Oltre ad essere esigua in quanto a numero di produzioni rilasciate, la carriera solista di David Gilmour non è particolarmente impeccabile. Pesa indubbiamente l’immensità delle opere realizzate con i Pink Floyd, ma sentendo i quattro lp d’inediti rilasciati tra il 1978 e il 2015, si nota una brillantezza piuttosto sporadica. Però Gilmour un capolavoro è comunque riuscito a piazzarlo. All’età di sessant’anni. Già, perché il magnifico “On An Island” è stato rilasciato nel 2006. Il 6 marzo del 2006, il giorno stesso in cui l’artista britannico classe 1946 compiva gli anni.
“On An Island” è il terzo album di Gilmour composto da canzoni originali, ideale seguito del deludente “About Face” del 1984, a sua volta preceduto da “David Gilmour” del 1978, un disco che a me personalmente piace nel complesso, ma che all’epoca della sua pubblicazione non entusiasmò più di troppo la critica e gli amanti della musica dei Pink Floyd. Il disco prodotto insieme a Phil Manzanera e Chris Thomas è invece interessante, valido e coinvolgente. Si tratta di un lavoro che ha avuto una gestazione abbastanza lunga tanto nella scrittura quanto nella gestazione.
Per “On An Island” Gilmour ha voluto fare le cose per bene, a partire dalle canzoni.
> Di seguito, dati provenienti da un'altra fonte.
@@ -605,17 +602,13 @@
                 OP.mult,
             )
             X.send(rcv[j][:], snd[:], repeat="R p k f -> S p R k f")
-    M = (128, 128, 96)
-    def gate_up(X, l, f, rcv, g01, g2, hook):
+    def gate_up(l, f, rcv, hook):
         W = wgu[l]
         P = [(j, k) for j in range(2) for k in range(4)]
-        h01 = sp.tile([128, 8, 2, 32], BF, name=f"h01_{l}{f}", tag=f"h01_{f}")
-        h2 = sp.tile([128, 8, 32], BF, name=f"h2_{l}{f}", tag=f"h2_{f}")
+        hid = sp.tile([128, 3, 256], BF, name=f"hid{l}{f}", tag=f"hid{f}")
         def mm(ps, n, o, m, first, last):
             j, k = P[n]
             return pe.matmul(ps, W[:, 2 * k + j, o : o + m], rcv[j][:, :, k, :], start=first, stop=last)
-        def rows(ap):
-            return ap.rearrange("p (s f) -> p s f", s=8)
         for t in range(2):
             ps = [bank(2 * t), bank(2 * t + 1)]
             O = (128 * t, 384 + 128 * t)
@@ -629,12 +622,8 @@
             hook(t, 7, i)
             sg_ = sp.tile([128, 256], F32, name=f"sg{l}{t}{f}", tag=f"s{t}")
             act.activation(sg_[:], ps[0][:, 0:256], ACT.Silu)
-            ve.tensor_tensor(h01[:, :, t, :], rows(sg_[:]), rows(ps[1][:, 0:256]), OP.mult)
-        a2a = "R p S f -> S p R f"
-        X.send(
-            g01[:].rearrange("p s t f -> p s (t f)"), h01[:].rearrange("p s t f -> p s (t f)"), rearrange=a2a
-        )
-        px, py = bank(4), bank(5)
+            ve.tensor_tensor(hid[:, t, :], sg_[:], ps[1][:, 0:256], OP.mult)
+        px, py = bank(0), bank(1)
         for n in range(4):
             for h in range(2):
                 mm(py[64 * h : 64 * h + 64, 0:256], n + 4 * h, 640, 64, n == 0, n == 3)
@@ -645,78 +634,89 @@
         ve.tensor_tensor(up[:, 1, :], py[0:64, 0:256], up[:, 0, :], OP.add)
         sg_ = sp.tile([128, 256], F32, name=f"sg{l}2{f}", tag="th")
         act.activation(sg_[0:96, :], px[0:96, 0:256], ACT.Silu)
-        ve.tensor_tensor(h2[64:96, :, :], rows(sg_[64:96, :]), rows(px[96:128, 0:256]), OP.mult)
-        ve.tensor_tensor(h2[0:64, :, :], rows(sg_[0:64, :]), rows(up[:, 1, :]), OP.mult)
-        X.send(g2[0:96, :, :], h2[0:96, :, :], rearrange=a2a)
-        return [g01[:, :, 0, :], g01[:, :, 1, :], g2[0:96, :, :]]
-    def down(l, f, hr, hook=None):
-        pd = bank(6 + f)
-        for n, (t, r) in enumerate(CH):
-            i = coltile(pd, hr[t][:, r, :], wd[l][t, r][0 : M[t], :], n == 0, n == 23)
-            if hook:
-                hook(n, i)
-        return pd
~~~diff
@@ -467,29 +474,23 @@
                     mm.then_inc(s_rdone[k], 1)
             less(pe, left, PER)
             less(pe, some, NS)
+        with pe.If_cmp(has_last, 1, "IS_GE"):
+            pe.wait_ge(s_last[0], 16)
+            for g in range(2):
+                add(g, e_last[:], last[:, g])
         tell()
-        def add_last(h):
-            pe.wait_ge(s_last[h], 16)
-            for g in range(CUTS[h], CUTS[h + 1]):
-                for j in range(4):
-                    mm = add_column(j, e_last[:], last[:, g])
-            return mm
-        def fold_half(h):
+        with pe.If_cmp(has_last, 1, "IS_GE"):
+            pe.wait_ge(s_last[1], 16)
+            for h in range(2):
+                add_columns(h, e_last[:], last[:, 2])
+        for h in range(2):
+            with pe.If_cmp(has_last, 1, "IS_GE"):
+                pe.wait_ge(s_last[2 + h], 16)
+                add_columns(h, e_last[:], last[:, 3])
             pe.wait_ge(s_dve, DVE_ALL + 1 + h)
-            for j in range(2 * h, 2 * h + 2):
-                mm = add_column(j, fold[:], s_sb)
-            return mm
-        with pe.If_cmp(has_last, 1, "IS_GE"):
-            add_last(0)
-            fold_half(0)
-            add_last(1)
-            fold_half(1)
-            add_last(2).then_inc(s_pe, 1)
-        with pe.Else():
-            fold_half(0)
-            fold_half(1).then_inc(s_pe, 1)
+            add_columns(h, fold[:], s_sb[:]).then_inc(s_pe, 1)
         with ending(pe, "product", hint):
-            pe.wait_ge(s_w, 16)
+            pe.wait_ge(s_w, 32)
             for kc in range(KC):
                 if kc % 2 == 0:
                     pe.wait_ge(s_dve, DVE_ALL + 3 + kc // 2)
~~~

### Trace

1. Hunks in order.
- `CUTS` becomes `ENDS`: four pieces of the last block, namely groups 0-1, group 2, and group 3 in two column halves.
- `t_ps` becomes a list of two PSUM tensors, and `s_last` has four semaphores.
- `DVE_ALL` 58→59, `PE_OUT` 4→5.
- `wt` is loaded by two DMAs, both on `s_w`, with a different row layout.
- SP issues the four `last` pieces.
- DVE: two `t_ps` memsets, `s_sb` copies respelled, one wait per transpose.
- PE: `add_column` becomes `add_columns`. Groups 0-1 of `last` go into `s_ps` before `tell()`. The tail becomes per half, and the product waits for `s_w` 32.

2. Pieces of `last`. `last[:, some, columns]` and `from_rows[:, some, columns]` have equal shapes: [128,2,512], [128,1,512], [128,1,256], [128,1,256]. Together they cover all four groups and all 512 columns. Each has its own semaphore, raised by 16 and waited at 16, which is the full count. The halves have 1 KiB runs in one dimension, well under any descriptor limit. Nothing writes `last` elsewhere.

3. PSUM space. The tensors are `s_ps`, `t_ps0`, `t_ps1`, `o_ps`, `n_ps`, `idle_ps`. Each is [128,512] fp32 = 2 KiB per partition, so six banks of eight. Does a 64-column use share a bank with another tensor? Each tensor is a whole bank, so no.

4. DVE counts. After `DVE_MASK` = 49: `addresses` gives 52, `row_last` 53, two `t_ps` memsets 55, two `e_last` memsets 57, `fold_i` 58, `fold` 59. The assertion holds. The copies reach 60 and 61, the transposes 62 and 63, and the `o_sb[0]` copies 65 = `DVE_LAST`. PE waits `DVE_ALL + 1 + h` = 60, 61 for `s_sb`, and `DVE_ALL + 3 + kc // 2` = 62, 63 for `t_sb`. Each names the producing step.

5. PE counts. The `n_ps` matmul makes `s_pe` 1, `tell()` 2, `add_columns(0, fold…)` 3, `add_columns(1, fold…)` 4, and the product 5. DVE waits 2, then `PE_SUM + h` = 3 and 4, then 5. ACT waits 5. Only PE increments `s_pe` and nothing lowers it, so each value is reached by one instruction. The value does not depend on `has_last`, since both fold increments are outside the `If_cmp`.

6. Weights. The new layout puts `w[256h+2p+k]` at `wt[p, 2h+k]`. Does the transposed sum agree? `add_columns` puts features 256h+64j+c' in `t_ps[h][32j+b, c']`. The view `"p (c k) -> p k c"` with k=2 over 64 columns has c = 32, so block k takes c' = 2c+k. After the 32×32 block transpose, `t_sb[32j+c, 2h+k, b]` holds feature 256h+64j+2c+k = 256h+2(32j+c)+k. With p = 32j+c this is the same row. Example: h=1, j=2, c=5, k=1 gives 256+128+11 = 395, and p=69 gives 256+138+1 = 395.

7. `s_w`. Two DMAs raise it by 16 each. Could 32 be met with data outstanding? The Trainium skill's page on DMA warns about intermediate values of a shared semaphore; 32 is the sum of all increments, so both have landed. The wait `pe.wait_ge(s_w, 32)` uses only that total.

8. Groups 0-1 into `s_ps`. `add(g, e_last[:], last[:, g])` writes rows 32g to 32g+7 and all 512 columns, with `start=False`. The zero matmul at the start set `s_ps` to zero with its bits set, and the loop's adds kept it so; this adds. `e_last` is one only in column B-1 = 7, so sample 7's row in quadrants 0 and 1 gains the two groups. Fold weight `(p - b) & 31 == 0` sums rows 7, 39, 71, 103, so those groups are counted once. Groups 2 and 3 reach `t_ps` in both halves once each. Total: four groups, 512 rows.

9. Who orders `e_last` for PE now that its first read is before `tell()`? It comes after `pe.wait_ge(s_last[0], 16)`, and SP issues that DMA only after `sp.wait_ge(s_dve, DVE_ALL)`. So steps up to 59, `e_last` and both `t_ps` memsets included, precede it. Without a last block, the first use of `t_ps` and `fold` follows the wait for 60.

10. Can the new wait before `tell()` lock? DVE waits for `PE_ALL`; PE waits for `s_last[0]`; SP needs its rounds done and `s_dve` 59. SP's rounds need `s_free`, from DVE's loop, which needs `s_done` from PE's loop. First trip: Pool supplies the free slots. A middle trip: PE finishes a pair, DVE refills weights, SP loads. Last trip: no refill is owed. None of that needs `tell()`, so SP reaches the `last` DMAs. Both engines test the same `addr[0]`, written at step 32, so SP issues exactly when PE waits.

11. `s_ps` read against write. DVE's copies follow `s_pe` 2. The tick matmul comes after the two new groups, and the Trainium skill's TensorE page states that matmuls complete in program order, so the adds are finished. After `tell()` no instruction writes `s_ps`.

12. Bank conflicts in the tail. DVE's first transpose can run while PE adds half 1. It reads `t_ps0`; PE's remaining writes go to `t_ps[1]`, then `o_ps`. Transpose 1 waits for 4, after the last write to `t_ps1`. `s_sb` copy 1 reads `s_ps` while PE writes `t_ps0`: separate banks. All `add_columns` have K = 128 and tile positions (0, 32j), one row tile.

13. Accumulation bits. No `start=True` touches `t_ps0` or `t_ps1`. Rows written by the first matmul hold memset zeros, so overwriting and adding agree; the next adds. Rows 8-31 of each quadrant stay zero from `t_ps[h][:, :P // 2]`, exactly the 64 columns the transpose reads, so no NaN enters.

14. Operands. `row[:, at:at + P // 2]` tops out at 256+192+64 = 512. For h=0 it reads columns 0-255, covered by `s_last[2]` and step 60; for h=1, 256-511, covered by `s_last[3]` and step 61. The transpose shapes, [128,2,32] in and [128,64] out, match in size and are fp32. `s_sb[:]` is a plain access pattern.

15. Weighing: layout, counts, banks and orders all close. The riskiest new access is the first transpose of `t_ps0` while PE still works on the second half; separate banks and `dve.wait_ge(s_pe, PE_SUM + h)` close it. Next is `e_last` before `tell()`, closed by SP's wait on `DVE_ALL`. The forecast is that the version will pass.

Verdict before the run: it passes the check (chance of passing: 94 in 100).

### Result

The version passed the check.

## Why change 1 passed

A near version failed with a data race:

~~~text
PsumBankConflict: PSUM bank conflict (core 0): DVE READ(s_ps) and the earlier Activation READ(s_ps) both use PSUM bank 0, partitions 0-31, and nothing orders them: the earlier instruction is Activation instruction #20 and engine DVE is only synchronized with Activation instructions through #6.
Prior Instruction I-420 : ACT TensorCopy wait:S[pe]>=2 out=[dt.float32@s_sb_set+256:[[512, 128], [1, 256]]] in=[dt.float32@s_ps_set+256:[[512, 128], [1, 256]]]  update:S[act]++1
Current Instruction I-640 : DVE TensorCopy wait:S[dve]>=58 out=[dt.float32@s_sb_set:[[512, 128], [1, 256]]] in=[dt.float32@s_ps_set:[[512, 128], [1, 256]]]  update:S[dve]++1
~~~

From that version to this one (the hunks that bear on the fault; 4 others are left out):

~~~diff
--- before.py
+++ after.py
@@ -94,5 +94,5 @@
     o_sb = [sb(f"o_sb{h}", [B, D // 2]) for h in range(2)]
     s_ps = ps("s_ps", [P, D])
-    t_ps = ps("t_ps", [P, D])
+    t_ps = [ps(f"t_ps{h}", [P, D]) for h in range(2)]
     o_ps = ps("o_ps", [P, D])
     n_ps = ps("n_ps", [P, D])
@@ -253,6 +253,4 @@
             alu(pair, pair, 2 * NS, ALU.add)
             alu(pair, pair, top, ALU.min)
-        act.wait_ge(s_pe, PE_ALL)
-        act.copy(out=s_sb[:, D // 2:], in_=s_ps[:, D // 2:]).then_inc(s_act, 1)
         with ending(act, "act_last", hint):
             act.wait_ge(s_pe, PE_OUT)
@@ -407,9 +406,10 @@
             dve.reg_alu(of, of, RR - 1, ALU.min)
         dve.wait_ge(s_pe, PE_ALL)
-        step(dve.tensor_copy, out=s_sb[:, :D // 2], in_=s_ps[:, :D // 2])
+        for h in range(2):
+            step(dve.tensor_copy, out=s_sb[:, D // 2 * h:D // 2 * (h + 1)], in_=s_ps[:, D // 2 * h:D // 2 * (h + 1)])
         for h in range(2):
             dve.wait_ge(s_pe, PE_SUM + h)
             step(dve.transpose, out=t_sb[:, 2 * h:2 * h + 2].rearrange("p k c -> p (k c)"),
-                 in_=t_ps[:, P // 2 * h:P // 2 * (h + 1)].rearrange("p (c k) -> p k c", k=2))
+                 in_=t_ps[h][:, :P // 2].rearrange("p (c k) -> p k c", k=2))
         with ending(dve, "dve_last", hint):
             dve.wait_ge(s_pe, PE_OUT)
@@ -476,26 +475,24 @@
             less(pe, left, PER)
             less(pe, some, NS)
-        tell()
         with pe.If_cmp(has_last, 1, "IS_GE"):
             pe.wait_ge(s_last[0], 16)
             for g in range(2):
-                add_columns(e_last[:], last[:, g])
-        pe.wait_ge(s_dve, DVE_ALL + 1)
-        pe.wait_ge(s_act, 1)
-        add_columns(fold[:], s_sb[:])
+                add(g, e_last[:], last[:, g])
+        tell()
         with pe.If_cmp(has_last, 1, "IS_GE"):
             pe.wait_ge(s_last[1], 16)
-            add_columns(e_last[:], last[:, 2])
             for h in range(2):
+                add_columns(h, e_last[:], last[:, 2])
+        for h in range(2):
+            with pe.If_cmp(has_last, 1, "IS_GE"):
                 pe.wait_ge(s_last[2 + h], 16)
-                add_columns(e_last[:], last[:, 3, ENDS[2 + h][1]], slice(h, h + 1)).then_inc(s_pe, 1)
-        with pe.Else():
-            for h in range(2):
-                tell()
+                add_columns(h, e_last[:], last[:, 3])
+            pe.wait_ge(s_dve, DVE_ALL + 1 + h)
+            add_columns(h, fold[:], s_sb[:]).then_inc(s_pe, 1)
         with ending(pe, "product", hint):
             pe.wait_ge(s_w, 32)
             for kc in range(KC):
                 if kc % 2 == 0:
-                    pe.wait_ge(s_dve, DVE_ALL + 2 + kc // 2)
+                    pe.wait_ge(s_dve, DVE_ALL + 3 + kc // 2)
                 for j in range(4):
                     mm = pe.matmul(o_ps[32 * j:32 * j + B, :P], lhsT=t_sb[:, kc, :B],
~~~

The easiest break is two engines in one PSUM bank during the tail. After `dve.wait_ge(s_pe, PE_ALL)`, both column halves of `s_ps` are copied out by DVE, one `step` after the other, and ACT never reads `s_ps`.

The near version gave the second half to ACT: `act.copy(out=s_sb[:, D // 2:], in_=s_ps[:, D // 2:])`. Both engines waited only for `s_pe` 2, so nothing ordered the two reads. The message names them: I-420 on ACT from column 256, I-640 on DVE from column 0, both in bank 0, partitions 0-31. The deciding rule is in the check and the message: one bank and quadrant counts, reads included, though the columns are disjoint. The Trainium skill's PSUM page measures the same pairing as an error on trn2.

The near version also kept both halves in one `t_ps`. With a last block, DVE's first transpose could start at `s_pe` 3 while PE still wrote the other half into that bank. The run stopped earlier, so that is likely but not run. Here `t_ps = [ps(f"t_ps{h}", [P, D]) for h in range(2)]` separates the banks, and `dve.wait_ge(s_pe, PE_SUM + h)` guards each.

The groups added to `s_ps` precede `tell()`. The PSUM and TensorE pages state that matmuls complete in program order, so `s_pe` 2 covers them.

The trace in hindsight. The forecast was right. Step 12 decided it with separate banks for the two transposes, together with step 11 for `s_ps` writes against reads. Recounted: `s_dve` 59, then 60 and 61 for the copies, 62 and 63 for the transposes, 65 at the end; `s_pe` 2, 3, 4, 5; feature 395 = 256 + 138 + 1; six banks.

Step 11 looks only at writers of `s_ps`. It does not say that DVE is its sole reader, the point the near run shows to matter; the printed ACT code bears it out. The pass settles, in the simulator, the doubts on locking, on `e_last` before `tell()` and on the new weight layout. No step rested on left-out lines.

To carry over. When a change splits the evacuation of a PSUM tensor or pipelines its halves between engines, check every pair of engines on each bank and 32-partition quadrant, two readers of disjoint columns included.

Il disco possiede infatti delle tracce stupende, eleganti nelle musiche e discrete nei testi (a curarli per la maggior parte, come già accaduto per “The Division Bell” dei Pink Floyd, Polly Samson, la compagna di Gilmour). Nella produzione in questione l’ex chitarrista dei Pink Floyd ha cercato di assecondare il suo istinto, per mettere in piedi una raccolta di canzoni vicina ai suoi gusti e alla sua personalità, così pacata e vera. E la bravura è stata quella di dare ai pezzi in scaletta il suono giusto, estremamente raffinato anche se non eccessivamente complesso. Gli effetti scelti per le chitarre sono strepitosi, e lì non c’erano dubbi. Ma più in generale gli arrangiamenti possiedono una grazia, una sensibilità unica. C’è l’elettricità e ci sono tante belle chitarre acustiche. E occhio a sottovalutare la bellezza dei fiati, pronti ad emergere per ampliare la varietà e il fascino dei brani.
Un lavoro coerente insomma, dove si rispecchia la tranquillità e la magia che sono rappresentate da una copertina eccezionale. Il disco della pace. Quello che Gilmour prima o poi doveva realizzare nella sua vita.

Alessandro

2 Comments
  • Sergio
    agosto 25, 2016

    Evoca la profondità dell’anima comune a tutti noi!

    • Alessandro
      agosto 25, 2016

      Concordo con la tua osservazione. Grazie per il commento.
      Un caro saluto.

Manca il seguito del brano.